Managed Azure resources and services, ensuring compliance with security and governance policies, and optimizing costs through resource utilization analysis. Implemented Python scripts for resource monitoring and optimization.
●Stayed abreast of industry trends and best practices, evaluating and implementing new tools and technologies for ETL pipeline development and maintenance, including advances in Python and SQL.
●Provided timely support and troubleshooting for ETL pipeline issues, minimizing impact on business operations. Developed Python-based tools and SQL queries for efficient issue resolution and root cause analysis.
●Utilized Google Cloud Dataflow for data processing and transformation, integrating machine learning models for real-time analytics and predictions. Applied Python for model integration and data pipeline development.
●Integrated AWS SageMaker into existing machine learning pipelines to streamline model development and deployment. Used Python for model training and evaluation.
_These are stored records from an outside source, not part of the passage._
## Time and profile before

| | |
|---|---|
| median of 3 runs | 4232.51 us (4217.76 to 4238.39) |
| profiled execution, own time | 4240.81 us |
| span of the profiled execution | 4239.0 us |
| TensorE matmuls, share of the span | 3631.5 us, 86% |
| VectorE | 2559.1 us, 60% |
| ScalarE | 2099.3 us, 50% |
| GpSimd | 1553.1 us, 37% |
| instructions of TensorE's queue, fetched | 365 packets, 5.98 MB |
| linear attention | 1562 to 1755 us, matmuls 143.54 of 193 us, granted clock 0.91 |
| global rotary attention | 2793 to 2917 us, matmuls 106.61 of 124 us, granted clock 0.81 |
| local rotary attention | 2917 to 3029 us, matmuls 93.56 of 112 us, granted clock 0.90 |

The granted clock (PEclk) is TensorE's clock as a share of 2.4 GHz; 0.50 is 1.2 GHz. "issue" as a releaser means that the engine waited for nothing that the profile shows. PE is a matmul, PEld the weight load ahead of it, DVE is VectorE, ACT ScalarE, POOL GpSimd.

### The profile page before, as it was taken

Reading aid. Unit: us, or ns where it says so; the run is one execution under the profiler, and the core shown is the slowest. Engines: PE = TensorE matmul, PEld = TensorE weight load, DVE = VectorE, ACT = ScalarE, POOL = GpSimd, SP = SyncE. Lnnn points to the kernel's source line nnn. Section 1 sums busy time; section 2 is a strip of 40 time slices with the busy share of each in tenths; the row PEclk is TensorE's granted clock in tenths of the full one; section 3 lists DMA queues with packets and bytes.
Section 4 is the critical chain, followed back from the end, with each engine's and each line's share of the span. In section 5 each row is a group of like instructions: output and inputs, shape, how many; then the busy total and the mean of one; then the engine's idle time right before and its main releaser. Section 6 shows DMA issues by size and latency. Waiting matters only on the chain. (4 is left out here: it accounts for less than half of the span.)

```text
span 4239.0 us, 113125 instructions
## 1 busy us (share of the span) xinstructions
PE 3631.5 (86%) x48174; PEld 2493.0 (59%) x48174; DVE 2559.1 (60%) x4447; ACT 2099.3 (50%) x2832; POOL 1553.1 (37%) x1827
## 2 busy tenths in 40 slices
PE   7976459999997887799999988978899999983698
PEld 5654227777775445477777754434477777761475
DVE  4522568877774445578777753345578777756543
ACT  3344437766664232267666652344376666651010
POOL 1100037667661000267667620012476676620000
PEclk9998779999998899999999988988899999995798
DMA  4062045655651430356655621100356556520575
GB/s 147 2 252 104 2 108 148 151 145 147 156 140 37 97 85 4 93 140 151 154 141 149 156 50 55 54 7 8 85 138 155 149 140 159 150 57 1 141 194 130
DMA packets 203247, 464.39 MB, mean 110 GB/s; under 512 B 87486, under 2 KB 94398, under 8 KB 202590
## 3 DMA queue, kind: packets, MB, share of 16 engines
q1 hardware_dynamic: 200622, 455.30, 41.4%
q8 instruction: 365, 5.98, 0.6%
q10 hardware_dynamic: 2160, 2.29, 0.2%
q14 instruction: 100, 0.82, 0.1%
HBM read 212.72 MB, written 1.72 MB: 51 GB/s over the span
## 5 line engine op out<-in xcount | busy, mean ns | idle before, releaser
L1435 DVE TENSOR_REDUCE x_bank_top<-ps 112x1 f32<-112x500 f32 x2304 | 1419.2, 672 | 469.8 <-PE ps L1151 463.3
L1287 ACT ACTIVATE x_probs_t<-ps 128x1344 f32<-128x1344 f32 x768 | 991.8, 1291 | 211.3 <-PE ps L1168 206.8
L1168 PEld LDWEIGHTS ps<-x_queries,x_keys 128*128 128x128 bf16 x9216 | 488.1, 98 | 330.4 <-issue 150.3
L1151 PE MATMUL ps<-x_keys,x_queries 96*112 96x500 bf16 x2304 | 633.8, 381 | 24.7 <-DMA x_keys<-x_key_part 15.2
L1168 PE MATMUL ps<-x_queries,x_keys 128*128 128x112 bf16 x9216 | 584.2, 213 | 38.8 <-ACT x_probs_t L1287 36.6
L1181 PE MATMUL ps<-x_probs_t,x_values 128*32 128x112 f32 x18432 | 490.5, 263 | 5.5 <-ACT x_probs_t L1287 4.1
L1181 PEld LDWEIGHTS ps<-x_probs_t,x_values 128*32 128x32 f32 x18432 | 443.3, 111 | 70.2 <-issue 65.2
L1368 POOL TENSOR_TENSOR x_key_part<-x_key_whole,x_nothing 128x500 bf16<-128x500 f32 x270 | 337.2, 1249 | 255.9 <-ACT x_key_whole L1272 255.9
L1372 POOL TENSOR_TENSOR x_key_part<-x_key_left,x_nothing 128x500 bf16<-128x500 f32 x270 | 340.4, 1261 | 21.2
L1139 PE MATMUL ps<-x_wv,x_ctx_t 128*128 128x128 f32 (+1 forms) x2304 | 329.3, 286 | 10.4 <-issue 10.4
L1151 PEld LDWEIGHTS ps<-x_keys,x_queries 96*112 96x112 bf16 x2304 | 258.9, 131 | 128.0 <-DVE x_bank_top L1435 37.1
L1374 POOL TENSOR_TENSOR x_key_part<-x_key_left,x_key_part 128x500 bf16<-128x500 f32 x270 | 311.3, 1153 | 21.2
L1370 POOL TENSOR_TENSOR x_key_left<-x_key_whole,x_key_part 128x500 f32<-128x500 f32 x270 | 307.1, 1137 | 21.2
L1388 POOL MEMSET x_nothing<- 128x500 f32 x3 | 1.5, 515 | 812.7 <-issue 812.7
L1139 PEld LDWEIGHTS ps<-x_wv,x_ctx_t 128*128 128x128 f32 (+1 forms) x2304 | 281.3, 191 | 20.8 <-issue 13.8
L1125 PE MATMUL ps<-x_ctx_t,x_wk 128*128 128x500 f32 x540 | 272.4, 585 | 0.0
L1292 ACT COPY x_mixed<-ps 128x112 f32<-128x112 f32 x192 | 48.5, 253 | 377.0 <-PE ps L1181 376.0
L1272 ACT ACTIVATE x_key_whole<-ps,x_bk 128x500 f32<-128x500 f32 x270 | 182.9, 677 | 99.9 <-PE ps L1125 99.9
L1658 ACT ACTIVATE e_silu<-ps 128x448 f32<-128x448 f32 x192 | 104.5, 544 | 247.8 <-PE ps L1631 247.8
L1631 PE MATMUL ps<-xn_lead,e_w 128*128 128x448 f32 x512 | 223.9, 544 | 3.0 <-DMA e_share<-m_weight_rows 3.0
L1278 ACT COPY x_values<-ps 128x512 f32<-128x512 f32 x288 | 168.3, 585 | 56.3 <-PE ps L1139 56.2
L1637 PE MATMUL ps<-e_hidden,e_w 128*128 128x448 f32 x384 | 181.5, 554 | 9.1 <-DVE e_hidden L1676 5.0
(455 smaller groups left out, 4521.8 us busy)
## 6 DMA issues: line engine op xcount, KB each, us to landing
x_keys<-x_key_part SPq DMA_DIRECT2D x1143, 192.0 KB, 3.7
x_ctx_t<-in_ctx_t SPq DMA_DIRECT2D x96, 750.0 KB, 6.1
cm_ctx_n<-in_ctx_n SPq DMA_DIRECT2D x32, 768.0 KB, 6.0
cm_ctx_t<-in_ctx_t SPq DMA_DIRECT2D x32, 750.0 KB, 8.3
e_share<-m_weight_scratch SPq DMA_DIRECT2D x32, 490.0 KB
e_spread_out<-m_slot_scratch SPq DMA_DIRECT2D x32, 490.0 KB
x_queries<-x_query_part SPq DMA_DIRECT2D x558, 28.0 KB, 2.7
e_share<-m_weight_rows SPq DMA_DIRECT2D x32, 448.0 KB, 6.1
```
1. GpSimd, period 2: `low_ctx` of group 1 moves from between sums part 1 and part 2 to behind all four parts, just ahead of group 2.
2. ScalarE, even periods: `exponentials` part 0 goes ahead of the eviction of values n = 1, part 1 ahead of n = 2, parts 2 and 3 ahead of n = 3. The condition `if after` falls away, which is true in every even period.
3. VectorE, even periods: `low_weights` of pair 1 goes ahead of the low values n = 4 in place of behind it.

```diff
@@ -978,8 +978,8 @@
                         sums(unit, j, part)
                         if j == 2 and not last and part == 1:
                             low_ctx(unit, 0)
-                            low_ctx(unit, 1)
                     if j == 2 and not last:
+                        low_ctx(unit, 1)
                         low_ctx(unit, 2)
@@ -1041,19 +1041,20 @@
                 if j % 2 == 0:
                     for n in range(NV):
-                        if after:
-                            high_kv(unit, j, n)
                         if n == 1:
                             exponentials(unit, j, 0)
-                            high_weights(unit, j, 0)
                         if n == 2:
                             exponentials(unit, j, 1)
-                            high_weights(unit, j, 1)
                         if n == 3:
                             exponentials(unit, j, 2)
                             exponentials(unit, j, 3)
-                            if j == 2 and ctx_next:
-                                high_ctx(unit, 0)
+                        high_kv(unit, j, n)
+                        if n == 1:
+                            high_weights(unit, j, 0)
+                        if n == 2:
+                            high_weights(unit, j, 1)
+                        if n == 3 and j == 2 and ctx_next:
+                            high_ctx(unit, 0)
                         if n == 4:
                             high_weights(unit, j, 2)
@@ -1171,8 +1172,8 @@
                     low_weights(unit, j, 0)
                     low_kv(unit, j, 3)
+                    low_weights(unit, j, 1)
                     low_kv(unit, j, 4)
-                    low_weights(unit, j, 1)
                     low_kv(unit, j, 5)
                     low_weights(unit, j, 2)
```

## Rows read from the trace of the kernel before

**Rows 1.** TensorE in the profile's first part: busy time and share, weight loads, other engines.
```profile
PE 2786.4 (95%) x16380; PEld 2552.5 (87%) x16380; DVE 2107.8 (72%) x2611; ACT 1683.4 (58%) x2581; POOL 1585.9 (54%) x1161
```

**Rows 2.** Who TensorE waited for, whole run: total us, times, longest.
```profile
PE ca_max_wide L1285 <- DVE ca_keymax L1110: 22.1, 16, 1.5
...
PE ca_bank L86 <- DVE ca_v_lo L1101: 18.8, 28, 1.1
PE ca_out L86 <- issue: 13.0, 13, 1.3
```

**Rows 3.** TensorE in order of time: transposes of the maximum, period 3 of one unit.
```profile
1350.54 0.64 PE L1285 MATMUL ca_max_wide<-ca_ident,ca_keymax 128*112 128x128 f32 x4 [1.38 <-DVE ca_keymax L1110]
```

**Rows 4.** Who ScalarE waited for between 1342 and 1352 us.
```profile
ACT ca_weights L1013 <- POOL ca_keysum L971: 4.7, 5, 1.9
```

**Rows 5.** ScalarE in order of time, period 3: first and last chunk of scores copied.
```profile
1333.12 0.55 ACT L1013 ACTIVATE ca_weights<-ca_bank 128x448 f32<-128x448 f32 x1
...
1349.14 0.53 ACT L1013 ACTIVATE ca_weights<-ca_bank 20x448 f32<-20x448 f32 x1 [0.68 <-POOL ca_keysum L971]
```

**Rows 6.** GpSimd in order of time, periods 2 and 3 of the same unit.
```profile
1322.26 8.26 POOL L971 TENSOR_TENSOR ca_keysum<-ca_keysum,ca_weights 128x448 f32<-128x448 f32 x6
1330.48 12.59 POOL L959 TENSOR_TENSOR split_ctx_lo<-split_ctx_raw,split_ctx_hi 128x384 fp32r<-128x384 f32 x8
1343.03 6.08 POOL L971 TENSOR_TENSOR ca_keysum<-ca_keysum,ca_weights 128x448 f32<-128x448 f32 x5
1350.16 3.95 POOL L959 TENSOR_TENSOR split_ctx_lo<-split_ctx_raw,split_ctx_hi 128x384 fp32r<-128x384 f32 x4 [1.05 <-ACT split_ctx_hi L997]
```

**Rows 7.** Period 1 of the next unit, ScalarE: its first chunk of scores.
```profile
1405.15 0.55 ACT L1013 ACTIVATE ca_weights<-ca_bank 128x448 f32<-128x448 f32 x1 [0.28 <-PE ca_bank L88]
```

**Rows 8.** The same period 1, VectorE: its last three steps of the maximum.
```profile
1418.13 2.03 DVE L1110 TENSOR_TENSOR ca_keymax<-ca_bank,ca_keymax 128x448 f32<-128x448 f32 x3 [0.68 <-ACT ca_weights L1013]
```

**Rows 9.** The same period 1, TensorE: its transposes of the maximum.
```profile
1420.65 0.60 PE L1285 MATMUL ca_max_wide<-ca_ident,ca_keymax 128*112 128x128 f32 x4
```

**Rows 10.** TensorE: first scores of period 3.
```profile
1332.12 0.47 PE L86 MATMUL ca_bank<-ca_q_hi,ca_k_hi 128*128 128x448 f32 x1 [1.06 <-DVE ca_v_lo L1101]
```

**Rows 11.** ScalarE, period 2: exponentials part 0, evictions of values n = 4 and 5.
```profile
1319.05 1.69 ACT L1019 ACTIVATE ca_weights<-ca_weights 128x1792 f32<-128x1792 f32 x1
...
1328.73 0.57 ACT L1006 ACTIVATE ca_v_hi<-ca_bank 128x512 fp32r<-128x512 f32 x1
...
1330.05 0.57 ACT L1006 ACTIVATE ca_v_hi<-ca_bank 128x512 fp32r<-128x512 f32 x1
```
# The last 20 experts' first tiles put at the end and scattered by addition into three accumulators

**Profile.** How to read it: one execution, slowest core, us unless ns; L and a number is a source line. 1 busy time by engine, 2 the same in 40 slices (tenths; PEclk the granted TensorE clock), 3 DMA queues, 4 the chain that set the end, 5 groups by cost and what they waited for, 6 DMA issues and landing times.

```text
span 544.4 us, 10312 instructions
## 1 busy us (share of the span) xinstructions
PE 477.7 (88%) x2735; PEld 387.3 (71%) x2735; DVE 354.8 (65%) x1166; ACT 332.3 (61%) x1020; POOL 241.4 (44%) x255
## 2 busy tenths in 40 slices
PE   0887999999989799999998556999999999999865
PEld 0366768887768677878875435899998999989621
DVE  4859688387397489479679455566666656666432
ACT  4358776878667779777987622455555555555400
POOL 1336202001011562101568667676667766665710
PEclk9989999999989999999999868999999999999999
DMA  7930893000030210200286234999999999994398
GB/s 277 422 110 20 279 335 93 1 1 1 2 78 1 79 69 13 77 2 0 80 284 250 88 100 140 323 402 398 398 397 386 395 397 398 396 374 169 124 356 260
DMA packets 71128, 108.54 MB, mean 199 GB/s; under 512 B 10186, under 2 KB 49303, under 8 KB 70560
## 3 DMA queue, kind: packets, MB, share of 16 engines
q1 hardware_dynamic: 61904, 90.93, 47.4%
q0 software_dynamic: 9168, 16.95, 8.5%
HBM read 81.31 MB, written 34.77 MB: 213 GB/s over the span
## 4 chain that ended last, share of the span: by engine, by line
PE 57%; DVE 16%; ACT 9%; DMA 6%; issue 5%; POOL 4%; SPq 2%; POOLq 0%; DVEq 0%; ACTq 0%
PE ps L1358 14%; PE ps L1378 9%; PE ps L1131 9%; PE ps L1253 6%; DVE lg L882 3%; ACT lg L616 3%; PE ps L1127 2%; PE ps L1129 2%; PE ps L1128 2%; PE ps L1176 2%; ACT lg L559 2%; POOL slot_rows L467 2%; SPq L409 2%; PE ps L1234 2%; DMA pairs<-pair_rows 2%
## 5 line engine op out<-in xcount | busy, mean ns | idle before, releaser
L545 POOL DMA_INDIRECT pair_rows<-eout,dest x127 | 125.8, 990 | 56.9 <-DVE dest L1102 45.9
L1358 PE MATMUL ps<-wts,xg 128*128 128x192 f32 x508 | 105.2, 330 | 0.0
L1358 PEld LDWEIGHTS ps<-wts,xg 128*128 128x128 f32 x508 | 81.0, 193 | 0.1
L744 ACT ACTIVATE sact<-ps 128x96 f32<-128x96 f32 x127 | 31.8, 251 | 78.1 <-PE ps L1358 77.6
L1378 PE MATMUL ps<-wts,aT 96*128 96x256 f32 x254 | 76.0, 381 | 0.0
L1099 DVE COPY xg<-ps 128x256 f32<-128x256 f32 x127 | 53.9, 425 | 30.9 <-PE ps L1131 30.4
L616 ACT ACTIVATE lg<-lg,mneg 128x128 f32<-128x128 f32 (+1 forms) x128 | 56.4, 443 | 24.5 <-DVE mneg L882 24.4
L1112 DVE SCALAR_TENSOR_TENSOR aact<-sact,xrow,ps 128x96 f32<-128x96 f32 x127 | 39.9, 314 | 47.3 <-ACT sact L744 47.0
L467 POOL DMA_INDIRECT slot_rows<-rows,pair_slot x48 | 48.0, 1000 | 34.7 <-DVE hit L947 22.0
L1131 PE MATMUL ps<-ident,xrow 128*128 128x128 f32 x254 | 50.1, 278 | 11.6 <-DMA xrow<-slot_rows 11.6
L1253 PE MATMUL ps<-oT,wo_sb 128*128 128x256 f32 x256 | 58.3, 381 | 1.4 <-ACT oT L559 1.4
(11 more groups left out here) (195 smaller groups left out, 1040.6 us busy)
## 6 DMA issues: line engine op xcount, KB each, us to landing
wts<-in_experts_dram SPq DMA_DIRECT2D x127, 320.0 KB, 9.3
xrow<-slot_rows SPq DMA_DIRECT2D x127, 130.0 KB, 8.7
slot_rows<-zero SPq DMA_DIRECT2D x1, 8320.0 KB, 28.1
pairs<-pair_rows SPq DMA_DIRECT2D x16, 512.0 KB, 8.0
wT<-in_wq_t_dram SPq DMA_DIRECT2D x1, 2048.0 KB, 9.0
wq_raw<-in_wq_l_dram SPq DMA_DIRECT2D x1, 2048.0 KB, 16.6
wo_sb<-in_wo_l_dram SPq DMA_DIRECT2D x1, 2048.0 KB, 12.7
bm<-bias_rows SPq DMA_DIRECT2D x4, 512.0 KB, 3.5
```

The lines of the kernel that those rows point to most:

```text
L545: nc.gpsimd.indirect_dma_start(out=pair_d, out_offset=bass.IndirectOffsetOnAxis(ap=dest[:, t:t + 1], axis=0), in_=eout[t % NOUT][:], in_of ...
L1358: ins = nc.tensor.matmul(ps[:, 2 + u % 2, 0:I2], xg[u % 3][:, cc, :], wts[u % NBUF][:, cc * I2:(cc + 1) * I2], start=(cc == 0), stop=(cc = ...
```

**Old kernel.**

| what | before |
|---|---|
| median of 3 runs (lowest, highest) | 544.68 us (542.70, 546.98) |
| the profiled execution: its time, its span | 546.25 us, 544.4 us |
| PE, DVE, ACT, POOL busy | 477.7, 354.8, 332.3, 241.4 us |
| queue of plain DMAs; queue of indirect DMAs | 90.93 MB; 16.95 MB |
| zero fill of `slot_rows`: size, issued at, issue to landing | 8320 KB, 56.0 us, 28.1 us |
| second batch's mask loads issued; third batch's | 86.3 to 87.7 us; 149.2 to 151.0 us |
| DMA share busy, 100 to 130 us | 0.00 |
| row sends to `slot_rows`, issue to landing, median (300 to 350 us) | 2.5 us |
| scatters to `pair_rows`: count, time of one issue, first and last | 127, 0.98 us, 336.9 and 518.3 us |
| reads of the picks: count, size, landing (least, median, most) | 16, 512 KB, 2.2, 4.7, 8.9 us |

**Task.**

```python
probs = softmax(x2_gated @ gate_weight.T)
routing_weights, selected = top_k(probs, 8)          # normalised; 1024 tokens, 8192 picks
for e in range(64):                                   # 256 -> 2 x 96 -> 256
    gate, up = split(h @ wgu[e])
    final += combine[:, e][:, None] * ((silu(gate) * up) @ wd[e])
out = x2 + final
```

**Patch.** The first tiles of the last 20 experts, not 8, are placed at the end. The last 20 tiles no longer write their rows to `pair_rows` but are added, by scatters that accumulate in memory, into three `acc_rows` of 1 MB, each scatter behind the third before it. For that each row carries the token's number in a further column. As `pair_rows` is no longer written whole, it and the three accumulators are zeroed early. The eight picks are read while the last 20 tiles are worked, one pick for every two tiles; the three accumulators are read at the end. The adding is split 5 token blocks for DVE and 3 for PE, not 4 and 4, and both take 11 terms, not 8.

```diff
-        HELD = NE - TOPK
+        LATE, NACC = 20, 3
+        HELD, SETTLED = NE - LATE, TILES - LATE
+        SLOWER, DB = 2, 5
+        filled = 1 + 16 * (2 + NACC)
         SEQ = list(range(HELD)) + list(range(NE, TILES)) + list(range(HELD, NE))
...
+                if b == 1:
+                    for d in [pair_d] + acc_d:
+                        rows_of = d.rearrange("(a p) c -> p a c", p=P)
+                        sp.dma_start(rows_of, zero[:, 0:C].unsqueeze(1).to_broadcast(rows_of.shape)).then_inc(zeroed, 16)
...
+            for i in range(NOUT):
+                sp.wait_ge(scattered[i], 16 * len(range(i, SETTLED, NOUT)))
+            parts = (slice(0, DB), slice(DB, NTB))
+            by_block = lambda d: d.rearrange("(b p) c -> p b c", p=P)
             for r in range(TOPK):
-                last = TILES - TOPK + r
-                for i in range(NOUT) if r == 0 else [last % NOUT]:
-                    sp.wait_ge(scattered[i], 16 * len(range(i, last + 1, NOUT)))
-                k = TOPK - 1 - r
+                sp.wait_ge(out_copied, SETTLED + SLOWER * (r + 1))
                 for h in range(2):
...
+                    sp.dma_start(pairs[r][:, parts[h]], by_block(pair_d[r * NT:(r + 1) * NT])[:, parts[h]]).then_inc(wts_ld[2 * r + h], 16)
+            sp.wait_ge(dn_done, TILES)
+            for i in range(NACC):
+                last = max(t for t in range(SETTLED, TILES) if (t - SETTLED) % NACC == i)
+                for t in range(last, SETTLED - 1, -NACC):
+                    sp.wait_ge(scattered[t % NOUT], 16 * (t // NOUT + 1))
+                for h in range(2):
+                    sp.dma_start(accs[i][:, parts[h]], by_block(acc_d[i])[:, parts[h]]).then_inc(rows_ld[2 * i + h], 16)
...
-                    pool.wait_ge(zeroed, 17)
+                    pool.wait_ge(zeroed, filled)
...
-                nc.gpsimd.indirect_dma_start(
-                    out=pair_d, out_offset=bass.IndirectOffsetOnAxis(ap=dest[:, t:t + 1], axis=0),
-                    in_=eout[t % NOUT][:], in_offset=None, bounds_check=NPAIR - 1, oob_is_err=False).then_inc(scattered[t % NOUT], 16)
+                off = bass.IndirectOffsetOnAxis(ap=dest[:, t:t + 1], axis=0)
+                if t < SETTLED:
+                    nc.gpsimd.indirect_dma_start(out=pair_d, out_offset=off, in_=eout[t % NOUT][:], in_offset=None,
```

●Managed AWS resources using infrastructure as code (IaC) tools like AWS CloudFormation and Terraform, ensuring consistent and reproducible deployments. Developed Python scripts for infrastructure management and automation.
●Managed GCP resources and services, optimizing costs through resource monitoring and utilization analysis, and ensuring compliance with security and governance policies. Used SQL and Python for cost analysis and optimization tasks.